Saved data entries
= Beginning of Section =

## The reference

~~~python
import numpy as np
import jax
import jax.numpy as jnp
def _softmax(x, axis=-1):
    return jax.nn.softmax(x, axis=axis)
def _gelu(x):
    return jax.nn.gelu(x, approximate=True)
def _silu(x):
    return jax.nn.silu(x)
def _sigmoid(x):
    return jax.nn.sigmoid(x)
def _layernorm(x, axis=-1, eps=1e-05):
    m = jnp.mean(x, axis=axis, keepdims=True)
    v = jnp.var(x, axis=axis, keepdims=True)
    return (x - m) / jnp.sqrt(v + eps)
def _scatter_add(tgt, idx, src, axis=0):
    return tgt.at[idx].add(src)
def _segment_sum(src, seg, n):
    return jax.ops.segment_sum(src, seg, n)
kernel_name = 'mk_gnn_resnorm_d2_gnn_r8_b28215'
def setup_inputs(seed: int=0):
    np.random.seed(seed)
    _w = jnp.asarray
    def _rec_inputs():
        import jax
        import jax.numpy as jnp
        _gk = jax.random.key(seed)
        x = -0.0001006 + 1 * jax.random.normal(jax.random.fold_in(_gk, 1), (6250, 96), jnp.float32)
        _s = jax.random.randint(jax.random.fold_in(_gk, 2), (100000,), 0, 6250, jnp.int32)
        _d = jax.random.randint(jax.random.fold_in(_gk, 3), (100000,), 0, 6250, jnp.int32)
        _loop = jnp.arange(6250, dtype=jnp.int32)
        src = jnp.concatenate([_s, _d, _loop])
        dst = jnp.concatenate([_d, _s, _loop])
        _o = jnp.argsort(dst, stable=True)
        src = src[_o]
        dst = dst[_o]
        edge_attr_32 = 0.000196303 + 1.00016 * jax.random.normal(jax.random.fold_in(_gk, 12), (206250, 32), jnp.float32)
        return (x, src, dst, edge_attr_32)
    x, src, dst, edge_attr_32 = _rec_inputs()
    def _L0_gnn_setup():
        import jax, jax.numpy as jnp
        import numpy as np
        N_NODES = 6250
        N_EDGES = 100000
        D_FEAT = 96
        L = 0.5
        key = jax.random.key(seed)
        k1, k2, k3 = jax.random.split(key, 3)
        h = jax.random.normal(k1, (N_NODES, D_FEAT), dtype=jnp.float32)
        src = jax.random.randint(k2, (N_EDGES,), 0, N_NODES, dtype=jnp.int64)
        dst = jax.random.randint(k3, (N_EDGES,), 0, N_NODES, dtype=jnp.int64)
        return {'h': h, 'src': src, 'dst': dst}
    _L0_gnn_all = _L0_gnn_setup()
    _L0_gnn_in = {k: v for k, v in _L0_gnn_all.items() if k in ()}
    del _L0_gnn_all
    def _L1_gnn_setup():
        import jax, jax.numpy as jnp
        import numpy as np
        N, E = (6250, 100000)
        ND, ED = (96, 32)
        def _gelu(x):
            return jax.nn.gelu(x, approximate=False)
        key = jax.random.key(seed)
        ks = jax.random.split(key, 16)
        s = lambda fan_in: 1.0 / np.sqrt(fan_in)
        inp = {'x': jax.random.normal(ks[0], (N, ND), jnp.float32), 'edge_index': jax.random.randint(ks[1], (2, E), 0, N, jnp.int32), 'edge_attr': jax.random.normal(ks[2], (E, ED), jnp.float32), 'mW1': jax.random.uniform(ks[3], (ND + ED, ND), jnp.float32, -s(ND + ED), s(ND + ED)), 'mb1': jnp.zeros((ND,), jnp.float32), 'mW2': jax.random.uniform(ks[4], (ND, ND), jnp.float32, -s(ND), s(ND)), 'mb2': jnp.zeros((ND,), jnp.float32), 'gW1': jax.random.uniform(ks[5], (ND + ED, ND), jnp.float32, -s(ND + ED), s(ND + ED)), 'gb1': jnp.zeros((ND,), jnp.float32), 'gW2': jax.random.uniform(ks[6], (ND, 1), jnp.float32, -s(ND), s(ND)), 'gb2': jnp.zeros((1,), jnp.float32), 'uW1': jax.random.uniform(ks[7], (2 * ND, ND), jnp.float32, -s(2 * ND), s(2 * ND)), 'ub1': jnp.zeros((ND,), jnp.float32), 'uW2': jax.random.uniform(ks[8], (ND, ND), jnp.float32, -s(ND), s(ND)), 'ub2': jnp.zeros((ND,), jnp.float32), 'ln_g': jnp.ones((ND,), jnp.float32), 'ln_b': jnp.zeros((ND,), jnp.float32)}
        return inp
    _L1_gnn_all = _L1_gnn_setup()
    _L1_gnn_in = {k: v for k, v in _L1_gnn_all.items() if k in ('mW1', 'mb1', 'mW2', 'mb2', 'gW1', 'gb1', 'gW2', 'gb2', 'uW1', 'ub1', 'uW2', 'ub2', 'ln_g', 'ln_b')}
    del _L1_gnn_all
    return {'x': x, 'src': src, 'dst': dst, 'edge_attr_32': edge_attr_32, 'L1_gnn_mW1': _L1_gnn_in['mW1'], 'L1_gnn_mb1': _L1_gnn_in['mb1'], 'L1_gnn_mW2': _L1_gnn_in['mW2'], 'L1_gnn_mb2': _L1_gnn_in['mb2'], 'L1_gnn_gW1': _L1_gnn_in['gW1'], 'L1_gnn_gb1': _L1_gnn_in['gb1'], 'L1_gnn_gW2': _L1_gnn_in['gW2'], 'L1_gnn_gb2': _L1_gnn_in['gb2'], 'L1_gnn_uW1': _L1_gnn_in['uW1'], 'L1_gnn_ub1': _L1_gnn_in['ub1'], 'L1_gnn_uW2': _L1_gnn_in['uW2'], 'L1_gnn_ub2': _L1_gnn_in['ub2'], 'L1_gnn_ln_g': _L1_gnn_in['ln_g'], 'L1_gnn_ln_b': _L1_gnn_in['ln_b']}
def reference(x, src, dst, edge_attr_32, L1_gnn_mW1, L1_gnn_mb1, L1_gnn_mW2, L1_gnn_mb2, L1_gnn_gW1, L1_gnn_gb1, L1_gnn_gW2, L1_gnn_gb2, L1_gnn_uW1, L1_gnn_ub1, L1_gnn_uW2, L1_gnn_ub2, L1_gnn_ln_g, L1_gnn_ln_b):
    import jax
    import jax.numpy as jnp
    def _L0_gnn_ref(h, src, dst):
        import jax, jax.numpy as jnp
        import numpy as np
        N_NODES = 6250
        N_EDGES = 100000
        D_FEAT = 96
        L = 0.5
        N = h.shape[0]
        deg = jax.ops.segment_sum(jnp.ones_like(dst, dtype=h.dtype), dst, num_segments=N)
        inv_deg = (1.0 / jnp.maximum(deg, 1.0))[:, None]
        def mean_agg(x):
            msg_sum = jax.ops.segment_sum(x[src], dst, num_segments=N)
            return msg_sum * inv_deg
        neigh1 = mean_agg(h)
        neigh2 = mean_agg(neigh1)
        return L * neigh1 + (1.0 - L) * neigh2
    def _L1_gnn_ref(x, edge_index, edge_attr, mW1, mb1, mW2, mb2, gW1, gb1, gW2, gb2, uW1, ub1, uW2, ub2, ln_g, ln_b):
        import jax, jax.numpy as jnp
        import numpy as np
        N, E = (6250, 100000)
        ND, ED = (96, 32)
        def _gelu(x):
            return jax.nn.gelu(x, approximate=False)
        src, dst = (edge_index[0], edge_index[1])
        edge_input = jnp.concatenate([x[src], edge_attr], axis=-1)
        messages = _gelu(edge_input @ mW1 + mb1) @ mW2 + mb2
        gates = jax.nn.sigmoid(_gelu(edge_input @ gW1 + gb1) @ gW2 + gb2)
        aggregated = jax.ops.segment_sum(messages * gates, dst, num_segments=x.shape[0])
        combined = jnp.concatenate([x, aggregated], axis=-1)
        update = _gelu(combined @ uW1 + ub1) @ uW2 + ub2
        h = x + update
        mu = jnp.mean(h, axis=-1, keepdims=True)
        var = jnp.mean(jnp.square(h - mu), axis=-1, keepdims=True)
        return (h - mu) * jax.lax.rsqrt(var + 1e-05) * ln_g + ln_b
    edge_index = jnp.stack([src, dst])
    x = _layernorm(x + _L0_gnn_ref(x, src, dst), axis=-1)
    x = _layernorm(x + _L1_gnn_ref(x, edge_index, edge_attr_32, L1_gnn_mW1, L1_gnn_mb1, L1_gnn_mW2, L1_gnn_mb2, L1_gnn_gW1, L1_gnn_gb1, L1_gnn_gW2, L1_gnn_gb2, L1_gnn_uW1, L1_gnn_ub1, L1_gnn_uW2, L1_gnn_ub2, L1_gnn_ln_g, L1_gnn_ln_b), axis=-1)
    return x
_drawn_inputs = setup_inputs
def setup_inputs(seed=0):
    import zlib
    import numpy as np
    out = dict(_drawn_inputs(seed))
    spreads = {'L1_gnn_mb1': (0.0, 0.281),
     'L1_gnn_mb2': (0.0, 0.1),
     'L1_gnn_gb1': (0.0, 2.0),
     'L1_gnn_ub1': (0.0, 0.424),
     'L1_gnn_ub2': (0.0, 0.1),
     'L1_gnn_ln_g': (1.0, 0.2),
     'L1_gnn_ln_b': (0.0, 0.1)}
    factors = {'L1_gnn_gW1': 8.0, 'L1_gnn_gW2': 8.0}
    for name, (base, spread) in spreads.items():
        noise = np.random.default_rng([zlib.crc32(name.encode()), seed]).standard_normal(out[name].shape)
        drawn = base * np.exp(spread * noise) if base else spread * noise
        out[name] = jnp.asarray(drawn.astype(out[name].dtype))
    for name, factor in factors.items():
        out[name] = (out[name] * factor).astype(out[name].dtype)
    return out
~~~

= End of Section =

§ **ABOUT THIS EXERCISE**: All lines with the word "noise" are needed; pull them from the entries and copy each.

§ **WRITTEN RESPONSE**:
        noise = np.random.default_rng([zlib.crc32(name.encode()), seed]).standard_normal(out[name].shape)
        drawn = base * np.exp(spread * noise) if base else spread * noise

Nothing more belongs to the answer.